Tuesday, January 12, 2010

Chocolate Chip Brownies - Whole Wheat Brownies and Award


This is my 50th post. I was thinking of a recipe which would be appropriate to celebrate this small milestone and decided to bake Brownies. They are a quick and easy dessert or snack. I tried to make it healthy (I know it does have lotz of sugar and butter - but I tried to make it a bit healthier) by adding Whole wheat flour and was pleasantly surprised by the results. Recipe is adapted from here .
Ingredients :
  • 1 cup whole wheat flour
  • 3/4 cup unsweetened cocoa powder
  • 3/4 cup butter
  • 1 1/2 cups sugar
  • 2 eggs
  • 1 tsp baking powder
    1/2 tsp salt
  • 1/4 cup buttermilk
  • 1/2 cup chocolate chips
Preparation :
  1. Preheat oven to 350F and grease a 9 inch square cake pan.
  2. In a large bowl mix together whole wheat Flour,baking powder,salt and sugar.
  3. In another bowl Blend melted butter and cocoa.
  4. Add butter/cocoa mixture to the large bowl with the dry ingredients. Add the eggs. Mix well.
  5. Add the Chocolate chips and buttermilk . Mix until all ingredients are blended.Pour into the prepared cake pan.
  6. Bake in preheated oven for 40 to 45 minutes, or until brownies begin to pull away from the sides of the pan. Let brownies cool, then cut into squares.

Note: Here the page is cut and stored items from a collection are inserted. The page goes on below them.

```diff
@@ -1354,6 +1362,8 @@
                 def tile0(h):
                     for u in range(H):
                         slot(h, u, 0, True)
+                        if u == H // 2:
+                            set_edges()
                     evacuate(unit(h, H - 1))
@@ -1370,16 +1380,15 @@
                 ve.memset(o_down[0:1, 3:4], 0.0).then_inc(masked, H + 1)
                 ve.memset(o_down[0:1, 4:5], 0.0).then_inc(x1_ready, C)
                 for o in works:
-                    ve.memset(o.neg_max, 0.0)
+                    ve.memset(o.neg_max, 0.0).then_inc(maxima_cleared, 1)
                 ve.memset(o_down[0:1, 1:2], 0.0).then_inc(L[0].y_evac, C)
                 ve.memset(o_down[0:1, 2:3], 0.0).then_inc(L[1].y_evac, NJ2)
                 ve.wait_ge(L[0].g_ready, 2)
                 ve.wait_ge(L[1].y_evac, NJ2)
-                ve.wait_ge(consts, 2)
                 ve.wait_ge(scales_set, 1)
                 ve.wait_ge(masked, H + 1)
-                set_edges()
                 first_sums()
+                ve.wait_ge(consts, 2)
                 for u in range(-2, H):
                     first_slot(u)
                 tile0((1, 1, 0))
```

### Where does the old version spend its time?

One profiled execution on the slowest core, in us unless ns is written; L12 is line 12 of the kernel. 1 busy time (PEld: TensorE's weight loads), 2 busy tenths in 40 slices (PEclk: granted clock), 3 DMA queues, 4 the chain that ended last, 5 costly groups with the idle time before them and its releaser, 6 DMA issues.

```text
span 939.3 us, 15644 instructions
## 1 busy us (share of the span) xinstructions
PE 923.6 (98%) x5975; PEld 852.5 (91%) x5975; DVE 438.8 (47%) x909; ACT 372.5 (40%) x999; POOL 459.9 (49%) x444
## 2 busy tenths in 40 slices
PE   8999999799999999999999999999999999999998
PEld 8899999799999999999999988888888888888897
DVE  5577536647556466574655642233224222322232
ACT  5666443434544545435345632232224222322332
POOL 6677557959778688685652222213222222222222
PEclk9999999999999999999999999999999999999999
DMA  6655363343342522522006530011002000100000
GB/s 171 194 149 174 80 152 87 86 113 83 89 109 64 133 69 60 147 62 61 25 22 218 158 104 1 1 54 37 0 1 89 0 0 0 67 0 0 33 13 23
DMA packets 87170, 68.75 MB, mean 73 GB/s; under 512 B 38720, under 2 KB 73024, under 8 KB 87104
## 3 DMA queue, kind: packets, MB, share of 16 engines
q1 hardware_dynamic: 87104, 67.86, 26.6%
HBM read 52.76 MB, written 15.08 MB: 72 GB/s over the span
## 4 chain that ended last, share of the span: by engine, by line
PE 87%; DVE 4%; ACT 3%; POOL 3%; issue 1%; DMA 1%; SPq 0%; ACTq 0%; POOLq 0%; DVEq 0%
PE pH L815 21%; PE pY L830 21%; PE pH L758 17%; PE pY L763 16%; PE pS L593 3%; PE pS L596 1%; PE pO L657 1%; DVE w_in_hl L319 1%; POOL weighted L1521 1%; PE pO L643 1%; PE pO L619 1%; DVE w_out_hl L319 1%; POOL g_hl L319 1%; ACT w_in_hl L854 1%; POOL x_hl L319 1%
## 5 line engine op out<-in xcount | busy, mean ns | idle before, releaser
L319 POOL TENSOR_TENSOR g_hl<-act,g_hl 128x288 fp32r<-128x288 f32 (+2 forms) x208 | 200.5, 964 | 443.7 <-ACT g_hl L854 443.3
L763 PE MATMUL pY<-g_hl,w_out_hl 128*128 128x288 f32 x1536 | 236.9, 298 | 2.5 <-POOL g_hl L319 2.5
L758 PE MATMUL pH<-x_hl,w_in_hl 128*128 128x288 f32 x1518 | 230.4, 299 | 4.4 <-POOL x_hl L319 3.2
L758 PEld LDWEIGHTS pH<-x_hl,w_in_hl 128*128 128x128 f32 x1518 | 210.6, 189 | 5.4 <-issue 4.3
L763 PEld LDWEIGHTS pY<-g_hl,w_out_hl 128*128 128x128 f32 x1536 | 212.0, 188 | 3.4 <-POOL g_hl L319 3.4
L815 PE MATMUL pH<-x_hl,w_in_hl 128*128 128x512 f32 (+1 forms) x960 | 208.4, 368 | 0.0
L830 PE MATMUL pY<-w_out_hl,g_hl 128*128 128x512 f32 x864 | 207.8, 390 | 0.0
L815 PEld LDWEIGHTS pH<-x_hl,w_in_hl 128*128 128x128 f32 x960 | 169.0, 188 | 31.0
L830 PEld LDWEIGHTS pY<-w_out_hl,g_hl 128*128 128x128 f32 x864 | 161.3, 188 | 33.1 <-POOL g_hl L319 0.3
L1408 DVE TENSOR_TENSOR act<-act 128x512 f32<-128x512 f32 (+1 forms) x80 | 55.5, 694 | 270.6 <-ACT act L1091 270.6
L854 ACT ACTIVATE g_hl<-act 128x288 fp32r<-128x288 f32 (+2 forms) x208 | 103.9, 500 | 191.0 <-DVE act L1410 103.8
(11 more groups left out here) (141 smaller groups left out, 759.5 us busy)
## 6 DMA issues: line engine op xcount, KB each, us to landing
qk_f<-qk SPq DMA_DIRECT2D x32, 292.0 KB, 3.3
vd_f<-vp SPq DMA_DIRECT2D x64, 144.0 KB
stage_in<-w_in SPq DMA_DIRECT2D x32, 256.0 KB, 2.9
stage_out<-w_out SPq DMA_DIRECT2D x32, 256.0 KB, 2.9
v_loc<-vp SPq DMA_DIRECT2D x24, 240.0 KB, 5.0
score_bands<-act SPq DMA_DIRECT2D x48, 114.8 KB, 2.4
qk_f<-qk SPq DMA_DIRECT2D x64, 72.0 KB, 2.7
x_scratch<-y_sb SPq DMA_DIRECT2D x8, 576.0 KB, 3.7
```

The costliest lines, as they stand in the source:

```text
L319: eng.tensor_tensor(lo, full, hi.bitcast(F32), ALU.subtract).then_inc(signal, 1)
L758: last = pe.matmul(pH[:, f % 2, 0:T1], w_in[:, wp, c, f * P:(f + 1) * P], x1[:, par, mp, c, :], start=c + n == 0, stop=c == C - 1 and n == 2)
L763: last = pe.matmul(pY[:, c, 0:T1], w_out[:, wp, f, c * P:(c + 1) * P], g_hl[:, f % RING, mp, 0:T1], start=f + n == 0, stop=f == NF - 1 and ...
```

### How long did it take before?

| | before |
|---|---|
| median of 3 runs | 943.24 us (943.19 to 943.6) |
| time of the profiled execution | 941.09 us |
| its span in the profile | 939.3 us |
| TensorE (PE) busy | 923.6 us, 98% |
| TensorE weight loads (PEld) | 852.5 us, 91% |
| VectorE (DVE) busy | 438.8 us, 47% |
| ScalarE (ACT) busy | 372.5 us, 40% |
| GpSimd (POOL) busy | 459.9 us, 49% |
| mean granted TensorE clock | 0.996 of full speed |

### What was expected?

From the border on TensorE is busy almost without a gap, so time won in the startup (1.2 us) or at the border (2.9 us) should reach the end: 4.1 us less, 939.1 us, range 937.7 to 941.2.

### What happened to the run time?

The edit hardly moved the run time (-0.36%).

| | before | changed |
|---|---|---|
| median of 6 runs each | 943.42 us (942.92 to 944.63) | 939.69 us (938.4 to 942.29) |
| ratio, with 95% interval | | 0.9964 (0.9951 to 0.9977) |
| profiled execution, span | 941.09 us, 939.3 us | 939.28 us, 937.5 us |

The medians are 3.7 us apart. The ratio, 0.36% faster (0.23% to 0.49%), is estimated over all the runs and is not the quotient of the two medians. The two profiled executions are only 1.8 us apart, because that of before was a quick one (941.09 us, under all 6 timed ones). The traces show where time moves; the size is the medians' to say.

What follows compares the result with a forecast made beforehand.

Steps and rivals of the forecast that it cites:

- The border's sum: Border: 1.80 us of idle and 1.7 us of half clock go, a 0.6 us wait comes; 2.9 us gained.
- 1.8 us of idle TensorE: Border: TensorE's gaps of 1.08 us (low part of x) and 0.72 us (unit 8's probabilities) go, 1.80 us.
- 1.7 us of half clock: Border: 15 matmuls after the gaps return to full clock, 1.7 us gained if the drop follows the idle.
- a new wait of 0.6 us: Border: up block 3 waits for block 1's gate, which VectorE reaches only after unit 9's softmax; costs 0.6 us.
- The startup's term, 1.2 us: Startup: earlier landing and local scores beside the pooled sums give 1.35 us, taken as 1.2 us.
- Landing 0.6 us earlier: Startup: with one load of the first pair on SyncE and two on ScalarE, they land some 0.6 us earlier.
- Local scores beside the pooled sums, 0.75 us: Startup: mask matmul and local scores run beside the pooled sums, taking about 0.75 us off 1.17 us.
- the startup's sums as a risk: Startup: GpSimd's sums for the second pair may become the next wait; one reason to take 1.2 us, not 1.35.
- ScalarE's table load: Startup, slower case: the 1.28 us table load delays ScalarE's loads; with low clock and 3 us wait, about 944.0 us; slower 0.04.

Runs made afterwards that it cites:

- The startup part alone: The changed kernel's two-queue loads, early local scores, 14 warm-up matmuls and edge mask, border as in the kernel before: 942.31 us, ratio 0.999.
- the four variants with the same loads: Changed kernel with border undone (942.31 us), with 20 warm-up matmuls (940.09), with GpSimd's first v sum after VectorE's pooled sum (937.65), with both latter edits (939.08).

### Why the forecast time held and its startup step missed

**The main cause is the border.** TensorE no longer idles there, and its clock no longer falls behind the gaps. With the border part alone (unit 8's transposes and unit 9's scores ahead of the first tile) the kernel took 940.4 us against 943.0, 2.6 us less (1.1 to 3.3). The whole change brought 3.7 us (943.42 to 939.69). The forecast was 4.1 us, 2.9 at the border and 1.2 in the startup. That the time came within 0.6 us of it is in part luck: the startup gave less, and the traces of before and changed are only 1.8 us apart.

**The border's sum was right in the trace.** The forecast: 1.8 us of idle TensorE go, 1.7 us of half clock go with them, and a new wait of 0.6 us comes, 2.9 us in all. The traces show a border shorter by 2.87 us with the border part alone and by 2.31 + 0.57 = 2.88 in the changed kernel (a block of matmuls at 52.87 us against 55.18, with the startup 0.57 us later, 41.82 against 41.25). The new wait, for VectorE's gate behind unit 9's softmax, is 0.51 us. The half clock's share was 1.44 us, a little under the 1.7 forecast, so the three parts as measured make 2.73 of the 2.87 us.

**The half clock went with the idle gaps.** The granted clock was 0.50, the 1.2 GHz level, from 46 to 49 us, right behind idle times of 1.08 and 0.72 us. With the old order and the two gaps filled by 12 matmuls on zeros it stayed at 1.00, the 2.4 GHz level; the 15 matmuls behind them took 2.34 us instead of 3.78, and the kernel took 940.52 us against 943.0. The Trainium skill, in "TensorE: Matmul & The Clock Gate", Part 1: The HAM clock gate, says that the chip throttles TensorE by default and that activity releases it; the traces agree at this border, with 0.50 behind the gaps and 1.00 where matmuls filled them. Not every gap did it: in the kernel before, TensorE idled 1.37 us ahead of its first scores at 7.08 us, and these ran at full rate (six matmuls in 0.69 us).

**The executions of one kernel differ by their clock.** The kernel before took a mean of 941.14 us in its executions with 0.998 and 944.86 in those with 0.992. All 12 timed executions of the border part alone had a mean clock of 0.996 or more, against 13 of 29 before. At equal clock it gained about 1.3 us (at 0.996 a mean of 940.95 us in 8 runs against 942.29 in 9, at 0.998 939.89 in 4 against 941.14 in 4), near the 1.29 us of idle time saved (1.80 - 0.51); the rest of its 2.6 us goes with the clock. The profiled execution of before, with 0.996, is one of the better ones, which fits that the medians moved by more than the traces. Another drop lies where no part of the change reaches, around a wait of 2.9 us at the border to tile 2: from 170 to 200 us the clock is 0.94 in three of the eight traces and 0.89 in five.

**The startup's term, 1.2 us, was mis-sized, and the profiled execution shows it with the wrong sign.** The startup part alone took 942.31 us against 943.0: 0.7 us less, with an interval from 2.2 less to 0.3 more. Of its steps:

-----------------------And now its award time ------------------------

What perfect timing, My 50th post and an award. It make se so happy and its an humbling feeling that some of you out there read my recipes and love my blog. I am excited to receive this award from my blogpal , Faiza Ali of Faiza Ali's Kitchen who has passed this awesome 'beautiful blogger' award. Thank you so much for the generosity . She has a beautiful blog with a wonderful collection of recipes. Do check it out.


Now I would love to share this Beautiful Blogger award with all my wonderful blogpals who have motivated me with their feedback and kind words and helped me to go on. It would make me even more happy if each one of you could collect this award and display it on your beautiful blog as a thank you for being so supportive and help me celebrate my small little achievement.